Allow me to play for you the song of my people
*Sound of chip bag opening*
My cuz stole some money, landed in jail, wanted to fight everyone and threatened to shoot people, so that was the end of our Monopoly game.
My wife recently got into a minor car accident with my kids in the car. When I arrived at the scene to check on them, the policeman was super nice and gave my crying kids free ice cream coupons.
He then gave me an attitude when I asked for a coupon too.
Today the neighbors are blasting country music from the boom box on the back deck. Tomorrow, they’ll be looking for the boom box that used to be on their back deck.
Doctor: And how many partners have you had?
Danny Ocean: It varies by movie.
what is the opposite of FOMO called? like when you see something you could have gone to and you’re like glad i missed out on that shit
“This is your raise. Please keep it confidential.”
“Don’t worry. I’m as ashamed of it as you are.”
Slack jaw. Vacant eyes. All symptoms of someone listening to me talk.
This sounds bad:
Eating cauliflower crackers: these don’t even taste like cauliflower
10 minutes later after belching: Ope there it is
A small child could swim through the veins of a blue whale’s heart. Let’s make this happen.
If a girl says she loves you, do you tell her thank you or run away screaming? Asking for a dad.
Seriously, asking for a dad. I need a dad.
Santa Claus isn’t real. Ain’t no man checking a list twice
my toddler should guest star on American Idol because his critiques of my singing would make Simon Cowell blush
It’s only fair that if the TSA should ban over 3oz of liquid carried on a person, they should also ban a person wearing over 3oz of cologne.
Caveman 1: Tell me a story.
Caveman 2: Once upon a time….
Caveman 1: Woah you lost me!
interviewer: can you use word
me: buddy [putting hand on his shoulder] I can use a lot of words
I was using the self-checkout at the grocery store and since I’m such a good customer, I decided to give myself a free gallon of milk.
I am a man, a man with a cold, so I guess this is goodbye.
“How’d ya get that bruise on your cheek?”

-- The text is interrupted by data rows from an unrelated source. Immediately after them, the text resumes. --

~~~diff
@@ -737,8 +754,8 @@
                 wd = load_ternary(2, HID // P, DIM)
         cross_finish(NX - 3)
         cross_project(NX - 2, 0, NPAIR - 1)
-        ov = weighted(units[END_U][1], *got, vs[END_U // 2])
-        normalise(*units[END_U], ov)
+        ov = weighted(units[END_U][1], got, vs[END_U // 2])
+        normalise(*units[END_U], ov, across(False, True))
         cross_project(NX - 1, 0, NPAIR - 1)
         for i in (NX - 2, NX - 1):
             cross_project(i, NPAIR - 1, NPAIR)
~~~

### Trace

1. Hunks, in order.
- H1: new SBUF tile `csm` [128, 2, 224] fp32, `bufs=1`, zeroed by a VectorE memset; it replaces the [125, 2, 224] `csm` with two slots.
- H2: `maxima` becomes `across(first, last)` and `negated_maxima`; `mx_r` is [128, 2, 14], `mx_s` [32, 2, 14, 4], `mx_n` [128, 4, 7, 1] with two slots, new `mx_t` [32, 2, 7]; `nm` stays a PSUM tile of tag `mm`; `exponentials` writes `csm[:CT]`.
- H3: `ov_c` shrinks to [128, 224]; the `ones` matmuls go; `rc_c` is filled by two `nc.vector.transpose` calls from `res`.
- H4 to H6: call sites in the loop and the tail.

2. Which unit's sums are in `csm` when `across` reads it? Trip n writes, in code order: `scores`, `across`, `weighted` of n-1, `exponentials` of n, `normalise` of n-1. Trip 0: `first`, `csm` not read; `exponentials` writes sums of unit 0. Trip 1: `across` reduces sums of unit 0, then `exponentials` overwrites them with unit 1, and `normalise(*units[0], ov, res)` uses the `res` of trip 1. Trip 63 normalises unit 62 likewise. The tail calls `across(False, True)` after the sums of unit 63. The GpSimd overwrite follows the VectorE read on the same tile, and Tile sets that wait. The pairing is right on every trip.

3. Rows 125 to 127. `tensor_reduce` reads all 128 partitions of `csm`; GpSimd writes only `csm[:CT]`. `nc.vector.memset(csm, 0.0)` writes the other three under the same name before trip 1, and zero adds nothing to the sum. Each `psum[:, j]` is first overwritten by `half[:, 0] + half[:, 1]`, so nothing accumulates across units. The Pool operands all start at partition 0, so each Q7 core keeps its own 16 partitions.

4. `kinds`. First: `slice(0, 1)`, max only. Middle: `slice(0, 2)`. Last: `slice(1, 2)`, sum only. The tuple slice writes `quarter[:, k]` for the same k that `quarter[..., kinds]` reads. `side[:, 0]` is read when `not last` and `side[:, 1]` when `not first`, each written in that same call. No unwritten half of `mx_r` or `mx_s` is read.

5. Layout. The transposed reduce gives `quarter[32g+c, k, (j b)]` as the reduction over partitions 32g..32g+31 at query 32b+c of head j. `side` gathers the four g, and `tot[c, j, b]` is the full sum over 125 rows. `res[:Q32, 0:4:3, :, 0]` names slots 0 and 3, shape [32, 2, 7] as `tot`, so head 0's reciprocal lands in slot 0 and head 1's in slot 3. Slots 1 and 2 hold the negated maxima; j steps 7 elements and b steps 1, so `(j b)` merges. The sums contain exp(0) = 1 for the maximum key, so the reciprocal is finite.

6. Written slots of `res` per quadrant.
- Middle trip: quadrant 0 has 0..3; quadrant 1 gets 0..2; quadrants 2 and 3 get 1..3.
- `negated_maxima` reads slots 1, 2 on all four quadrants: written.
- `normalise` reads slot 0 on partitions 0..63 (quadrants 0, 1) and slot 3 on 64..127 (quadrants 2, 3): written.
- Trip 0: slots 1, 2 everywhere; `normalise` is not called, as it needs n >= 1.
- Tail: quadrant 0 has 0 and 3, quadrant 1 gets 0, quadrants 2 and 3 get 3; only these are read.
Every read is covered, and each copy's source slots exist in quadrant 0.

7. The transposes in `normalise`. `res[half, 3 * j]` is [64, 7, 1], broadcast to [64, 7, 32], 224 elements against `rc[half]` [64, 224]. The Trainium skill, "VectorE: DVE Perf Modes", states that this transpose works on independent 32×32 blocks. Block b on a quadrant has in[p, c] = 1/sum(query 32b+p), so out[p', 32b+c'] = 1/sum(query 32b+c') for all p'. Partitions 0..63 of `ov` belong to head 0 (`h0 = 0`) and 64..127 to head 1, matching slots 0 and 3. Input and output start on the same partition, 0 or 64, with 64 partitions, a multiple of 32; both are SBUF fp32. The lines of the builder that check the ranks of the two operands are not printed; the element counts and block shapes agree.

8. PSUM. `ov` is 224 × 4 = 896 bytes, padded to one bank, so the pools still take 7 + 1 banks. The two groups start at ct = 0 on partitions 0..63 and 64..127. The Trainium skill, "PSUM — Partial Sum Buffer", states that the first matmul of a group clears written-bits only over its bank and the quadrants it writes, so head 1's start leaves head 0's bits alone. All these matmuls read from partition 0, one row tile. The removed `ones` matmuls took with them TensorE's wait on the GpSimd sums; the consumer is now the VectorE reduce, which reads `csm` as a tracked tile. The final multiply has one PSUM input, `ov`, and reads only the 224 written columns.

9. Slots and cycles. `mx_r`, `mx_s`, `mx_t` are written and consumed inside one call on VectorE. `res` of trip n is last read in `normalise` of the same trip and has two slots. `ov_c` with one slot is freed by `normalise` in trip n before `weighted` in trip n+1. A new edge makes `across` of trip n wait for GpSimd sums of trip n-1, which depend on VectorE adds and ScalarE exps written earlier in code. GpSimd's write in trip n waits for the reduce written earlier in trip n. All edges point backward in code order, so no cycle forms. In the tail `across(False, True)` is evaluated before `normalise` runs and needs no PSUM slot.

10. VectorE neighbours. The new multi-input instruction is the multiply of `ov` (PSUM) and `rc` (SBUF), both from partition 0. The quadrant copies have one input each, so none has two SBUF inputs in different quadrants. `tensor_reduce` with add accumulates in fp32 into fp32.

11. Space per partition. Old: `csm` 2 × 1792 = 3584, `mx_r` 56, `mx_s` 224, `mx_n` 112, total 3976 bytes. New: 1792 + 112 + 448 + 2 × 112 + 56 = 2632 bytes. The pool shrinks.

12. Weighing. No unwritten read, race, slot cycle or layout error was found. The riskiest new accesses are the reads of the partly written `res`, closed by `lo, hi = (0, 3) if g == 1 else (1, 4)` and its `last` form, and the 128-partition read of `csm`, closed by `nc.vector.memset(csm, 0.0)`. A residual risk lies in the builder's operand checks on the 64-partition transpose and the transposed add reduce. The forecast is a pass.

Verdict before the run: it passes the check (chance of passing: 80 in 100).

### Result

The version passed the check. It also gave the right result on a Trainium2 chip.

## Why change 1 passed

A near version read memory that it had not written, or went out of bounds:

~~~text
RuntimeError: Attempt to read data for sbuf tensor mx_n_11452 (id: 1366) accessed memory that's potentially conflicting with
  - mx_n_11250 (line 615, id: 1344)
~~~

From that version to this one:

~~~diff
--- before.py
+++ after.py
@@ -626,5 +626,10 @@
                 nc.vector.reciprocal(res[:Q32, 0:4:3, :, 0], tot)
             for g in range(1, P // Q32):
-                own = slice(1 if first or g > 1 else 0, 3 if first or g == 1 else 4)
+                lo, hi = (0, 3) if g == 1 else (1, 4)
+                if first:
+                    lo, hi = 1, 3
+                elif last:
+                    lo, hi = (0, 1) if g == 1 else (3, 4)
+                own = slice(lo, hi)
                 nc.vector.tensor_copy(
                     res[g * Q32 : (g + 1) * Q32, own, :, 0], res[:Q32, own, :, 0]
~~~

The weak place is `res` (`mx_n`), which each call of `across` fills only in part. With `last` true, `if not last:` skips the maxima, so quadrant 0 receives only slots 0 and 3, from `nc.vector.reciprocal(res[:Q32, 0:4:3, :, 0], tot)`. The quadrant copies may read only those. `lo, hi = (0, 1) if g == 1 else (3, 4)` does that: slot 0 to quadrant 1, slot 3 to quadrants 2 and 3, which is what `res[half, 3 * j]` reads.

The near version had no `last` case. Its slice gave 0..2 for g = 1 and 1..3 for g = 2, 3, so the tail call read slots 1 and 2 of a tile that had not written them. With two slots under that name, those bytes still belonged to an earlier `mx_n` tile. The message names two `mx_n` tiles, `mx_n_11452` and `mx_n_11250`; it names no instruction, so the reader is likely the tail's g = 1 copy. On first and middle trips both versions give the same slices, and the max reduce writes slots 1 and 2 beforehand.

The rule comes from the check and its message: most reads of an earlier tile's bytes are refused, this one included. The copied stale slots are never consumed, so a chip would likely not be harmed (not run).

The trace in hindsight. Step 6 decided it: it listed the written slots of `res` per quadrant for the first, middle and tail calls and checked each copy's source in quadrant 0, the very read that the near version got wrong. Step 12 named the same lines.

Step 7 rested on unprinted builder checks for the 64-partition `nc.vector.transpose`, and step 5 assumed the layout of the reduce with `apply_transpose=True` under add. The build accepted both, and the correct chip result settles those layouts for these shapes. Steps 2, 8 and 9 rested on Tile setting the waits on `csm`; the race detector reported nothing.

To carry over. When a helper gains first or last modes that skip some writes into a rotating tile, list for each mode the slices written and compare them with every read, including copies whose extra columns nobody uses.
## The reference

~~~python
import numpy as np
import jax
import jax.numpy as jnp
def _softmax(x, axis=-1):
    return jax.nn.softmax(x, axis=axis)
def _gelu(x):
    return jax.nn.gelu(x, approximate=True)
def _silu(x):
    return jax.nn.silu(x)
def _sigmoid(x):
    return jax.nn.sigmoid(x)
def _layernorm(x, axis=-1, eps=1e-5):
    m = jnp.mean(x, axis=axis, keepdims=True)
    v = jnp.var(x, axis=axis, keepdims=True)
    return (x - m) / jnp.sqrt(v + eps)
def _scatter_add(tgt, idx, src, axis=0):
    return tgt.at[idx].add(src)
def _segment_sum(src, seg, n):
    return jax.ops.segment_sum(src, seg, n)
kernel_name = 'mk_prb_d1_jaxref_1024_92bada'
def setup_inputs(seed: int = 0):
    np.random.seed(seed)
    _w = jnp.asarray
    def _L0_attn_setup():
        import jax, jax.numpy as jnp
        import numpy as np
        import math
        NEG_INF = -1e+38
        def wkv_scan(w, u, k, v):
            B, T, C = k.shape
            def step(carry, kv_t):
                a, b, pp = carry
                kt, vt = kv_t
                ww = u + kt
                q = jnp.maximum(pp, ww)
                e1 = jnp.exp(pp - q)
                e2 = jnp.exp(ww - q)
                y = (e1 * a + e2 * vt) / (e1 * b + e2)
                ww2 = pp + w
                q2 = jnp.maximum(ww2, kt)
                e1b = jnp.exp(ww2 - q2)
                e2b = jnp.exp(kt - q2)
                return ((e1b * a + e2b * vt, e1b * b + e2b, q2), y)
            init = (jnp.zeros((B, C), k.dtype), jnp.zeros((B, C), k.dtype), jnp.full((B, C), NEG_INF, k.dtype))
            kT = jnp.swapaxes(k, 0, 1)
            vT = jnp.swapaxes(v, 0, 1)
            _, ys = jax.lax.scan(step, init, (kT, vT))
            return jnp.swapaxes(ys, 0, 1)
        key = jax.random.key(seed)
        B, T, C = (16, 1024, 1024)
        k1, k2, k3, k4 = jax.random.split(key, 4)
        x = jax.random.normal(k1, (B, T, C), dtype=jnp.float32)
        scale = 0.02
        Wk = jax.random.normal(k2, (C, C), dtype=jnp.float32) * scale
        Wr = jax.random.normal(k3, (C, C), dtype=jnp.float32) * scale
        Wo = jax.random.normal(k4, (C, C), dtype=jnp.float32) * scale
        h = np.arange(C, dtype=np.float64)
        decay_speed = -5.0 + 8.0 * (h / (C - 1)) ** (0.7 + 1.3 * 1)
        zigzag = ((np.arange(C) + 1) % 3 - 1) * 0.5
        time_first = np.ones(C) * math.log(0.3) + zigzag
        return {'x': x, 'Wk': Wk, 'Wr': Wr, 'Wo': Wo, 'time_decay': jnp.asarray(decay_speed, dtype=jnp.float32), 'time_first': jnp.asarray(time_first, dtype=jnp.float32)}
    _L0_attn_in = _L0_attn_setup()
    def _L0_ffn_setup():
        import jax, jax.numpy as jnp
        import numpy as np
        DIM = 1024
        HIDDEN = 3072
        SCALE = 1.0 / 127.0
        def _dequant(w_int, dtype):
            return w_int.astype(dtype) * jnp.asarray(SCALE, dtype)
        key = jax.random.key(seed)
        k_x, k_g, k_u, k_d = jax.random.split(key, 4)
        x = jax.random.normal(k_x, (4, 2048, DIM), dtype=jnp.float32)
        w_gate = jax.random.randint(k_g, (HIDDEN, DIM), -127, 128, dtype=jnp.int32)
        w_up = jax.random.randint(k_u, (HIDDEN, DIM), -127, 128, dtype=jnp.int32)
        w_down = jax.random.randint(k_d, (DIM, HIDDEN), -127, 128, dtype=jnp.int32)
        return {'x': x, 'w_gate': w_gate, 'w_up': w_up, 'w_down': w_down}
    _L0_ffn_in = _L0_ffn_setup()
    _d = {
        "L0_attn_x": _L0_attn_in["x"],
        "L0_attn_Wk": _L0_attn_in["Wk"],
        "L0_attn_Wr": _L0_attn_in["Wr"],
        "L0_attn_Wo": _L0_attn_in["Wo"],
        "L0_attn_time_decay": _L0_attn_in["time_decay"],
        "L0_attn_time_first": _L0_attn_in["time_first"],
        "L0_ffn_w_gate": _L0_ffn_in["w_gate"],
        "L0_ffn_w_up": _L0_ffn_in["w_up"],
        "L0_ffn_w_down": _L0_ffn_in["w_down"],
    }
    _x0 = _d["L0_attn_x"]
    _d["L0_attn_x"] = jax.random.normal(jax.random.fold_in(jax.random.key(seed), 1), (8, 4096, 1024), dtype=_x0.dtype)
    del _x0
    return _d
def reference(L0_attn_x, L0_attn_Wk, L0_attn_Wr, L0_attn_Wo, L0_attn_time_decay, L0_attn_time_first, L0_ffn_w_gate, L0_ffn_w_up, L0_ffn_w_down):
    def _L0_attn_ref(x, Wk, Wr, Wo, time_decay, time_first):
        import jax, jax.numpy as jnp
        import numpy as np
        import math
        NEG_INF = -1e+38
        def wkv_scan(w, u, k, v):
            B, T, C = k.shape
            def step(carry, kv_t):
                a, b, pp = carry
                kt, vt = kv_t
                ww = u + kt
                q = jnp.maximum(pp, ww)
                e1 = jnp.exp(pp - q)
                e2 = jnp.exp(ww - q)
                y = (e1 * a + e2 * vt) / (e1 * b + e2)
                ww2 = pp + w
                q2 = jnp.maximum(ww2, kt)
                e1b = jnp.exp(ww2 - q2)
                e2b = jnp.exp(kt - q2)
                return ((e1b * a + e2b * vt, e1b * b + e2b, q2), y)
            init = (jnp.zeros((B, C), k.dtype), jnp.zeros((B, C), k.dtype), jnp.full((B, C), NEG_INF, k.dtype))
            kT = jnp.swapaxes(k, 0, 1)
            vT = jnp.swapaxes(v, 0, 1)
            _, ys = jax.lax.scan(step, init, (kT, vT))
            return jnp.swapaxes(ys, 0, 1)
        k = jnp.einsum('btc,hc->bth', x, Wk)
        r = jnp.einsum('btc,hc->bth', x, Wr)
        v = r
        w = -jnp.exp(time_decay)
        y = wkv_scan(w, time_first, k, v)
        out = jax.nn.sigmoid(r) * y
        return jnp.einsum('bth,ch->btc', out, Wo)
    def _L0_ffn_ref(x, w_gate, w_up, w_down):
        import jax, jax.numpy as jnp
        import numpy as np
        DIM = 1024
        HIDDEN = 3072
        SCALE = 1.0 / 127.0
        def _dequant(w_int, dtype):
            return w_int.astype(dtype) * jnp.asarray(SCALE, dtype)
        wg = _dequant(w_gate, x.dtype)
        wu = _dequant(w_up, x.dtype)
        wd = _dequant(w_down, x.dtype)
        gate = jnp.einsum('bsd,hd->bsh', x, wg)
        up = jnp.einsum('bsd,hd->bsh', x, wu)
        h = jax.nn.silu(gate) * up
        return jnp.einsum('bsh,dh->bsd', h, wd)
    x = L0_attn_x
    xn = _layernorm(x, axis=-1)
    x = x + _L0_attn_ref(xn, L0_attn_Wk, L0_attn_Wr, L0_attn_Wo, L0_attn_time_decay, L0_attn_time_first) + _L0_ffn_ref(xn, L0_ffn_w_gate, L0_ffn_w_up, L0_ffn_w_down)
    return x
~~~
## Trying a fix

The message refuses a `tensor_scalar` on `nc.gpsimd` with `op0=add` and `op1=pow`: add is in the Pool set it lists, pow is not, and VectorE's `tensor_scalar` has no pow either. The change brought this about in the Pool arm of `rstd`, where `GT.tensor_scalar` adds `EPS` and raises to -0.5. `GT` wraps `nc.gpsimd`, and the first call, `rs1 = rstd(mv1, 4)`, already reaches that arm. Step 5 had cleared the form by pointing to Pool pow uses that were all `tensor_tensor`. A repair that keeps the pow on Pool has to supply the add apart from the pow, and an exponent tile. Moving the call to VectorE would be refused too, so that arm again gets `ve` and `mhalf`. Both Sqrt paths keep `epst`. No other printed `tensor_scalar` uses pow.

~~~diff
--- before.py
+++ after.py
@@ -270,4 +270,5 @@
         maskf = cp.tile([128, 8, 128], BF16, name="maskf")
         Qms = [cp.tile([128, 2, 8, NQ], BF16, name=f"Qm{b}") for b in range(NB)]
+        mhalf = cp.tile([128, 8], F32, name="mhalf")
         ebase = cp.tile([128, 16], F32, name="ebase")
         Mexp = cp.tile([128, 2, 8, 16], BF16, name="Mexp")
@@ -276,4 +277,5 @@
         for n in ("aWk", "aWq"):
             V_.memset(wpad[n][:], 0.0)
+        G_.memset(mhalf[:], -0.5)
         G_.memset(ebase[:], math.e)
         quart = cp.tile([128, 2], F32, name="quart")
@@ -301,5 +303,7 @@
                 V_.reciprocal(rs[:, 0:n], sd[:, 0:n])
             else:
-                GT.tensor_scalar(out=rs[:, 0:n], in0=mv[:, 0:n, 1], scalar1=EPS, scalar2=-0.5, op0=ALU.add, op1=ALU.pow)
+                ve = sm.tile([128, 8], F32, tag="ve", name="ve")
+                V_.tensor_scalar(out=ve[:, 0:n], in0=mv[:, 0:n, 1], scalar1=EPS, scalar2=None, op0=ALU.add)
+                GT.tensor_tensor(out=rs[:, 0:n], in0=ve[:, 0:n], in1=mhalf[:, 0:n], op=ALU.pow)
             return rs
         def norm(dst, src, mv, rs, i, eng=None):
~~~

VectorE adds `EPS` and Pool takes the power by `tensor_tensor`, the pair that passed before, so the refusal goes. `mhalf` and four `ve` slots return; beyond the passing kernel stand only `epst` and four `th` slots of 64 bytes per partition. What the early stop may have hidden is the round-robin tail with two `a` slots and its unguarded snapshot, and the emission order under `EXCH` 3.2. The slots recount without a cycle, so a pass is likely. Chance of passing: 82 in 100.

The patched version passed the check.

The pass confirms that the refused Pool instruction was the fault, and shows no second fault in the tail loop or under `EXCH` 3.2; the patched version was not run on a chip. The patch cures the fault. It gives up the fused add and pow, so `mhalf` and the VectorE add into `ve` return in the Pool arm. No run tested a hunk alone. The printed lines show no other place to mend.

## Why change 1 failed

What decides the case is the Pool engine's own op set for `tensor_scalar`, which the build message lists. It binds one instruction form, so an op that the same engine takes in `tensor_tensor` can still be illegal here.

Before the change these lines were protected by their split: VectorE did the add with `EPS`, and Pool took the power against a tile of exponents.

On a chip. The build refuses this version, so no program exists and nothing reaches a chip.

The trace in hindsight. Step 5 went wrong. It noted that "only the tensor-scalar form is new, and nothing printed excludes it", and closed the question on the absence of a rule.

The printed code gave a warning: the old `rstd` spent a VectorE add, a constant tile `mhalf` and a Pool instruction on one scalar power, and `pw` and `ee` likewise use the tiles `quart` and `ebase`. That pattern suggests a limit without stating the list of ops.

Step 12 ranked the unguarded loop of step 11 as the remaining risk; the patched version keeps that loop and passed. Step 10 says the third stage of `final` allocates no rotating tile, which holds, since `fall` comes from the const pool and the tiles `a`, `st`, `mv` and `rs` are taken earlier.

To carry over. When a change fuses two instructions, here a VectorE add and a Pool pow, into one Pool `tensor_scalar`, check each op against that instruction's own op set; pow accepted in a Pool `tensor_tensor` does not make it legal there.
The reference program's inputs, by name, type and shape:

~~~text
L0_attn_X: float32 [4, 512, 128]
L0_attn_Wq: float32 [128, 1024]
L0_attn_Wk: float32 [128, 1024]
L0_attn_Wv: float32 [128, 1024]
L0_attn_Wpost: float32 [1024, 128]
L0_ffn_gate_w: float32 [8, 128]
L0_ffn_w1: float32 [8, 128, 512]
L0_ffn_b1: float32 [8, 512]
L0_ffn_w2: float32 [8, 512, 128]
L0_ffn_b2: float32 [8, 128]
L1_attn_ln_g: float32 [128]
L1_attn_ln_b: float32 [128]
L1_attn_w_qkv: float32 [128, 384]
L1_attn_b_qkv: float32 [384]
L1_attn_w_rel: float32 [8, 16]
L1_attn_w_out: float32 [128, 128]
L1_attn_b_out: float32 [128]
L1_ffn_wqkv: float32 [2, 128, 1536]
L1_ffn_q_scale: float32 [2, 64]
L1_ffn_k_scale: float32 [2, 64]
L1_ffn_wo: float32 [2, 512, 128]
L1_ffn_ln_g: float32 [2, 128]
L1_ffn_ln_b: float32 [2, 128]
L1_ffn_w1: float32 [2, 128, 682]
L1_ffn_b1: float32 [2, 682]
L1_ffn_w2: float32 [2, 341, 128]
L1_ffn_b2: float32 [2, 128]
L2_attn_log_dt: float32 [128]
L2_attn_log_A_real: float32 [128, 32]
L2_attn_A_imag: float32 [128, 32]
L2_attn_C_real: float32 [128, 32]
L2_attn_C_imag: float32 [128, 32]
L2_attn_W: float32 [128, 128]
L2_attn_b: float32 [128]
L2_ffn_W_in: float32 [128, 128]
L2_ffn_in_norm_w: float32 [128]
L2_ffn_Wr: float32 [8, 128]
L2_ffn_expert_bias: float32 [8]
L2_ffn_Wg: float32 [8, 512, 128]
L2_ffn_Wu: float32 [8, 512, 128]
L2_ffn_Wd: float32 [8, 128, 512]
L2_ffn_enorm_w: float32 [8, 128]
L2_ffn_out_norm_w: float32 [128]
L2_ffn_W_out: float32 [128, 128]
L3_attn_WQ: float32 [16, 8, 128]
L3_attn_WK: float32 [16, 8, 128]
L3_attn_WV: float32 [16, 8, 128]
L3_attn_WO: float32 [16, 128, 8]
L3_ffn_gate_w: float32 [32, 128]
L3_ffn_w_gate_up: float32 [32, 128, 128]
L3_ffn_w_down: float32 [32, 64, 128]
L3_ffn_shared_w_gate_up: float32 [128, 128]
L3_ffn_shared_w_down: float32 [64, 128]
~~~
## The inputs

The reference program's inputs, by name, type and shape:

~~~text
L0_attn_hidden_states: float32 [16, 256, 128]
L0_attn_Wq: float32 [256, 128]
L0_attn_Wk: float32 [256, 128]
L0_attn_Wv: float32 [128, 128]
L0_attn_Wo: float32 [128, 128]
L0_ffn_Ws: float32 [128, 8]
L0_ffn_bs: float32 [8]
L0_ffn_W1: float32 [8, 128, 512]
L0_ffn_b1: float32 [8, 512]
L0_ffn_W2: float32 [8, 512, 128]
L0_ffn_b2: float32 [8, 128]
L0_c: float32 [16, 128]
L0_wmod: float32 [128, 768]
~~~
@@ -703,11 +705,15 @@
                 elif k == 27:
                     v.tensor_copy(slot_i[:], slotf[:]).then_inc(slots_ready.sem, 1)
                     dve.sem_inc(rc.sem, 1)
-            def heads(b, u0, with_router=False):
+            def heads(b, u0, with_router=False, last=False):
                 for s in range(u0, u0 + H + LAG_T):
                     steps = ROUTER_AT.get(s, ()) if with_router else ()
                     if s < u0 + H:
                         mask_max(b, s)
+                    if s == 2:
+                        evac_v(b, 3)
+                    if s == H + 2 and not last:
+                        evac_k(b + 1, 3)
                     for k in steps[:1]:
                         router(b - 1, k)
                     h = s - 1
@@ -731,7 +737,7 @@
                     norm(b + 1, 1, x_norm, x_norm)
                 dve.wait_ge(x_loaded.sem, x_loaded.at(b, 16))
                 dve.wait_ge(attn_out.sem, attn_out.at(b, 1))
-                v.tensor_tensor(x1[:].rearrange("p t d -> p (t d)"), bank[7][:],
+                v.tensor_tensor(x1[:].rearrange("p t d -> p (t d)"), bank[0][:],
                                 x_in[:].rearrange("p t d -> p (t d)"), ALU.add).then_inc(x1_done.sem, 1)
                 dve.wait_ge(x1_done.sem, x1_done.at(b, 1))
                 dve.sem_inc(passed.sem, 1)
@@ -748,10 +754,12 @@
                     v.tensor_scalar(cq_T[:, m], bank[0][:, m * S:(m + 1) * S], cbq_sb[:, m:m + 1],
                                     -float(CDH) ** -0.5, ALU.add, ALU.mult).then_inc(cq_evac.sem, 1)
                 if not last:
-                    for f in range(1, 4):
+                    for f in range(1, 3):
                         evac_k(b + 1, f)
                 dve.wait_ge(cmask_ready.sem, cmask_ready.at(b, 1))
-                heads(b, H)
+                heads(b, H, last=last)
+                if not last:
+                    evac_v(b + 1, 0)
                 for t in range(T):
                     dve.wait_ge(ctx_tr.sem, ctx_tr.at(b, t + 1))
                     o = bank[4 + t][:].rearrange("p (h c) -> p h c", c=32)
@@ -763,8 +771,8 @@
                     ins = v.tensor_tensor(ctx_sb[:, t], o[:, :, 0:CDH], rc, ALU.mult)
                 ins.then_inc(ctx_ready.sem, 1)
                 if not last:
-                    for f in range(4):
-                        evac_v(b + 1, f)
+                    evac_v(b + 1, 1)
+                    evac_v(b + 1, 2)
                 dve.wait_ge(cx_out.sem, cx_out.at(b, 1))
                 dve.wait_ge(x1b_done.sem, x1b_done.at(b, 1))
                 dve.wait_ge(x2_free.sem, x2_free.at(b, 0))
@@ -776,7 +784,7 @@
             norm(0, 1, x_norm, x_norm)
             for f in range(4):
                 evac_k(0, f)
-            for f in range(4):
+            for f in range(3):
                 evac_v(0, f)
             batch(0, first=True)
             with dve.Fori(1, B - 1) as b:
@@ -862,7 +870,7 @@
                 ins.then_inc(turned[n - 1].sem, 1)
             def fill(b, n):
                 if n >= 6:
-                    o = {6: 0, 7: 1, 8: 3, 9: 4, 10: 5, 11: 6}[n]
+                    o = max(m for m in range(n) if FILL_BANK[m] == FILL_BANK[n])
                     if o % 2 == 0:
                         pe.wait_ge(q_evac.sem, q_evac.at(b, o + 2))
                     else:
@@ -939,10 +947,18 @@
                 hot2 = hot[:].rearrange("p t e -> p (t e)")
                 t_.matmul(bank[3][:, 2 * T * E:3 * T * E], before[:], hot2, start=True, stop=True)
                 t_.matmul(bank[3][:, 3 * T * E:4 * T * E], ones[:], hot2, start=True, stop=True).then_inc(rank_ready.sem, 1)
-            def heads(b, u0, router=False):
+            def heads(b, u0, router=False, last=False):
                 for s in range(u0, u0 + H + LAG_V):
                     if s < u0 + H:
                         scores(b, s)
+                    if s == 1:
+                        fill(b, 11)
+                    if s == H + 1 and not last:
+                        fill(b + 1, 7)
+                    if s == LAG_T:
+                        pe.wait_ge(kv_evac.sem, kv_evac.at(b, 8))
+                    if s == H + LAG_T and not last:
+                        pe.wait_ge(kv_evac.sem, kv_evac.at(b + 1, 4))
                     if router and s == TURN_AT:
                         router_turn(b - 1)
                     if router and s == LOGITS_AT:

*remembers dropping her phone on her face in bed*
Me: Street Fight
Normalize asking the spelling bee moderator to use it as a safe word. Wait huh
Tuesdays are the worst so here is the funniest video of all time
If your friends won’t go into a dark forest with you, memorize the ancient ritual text and help you summon a demon so that there is a fourth person to play Monopoly with, can you really consider them friends?
I give everyone nicknames because using real names is for people who can remember people’s names.
[First date]
Him: “I’m Mark. I’m a librarian.”
Me: “So, you’re a book Mark?”
If you tell Dad jokes and you’re not actually a Dad, you are a faux pa.
He thinks the lipstick kiss I left on his bedroom mirror was for him, but I was just kissing my reflection.
Weird how people think I won’t summon Satan when they talk to me while chewing.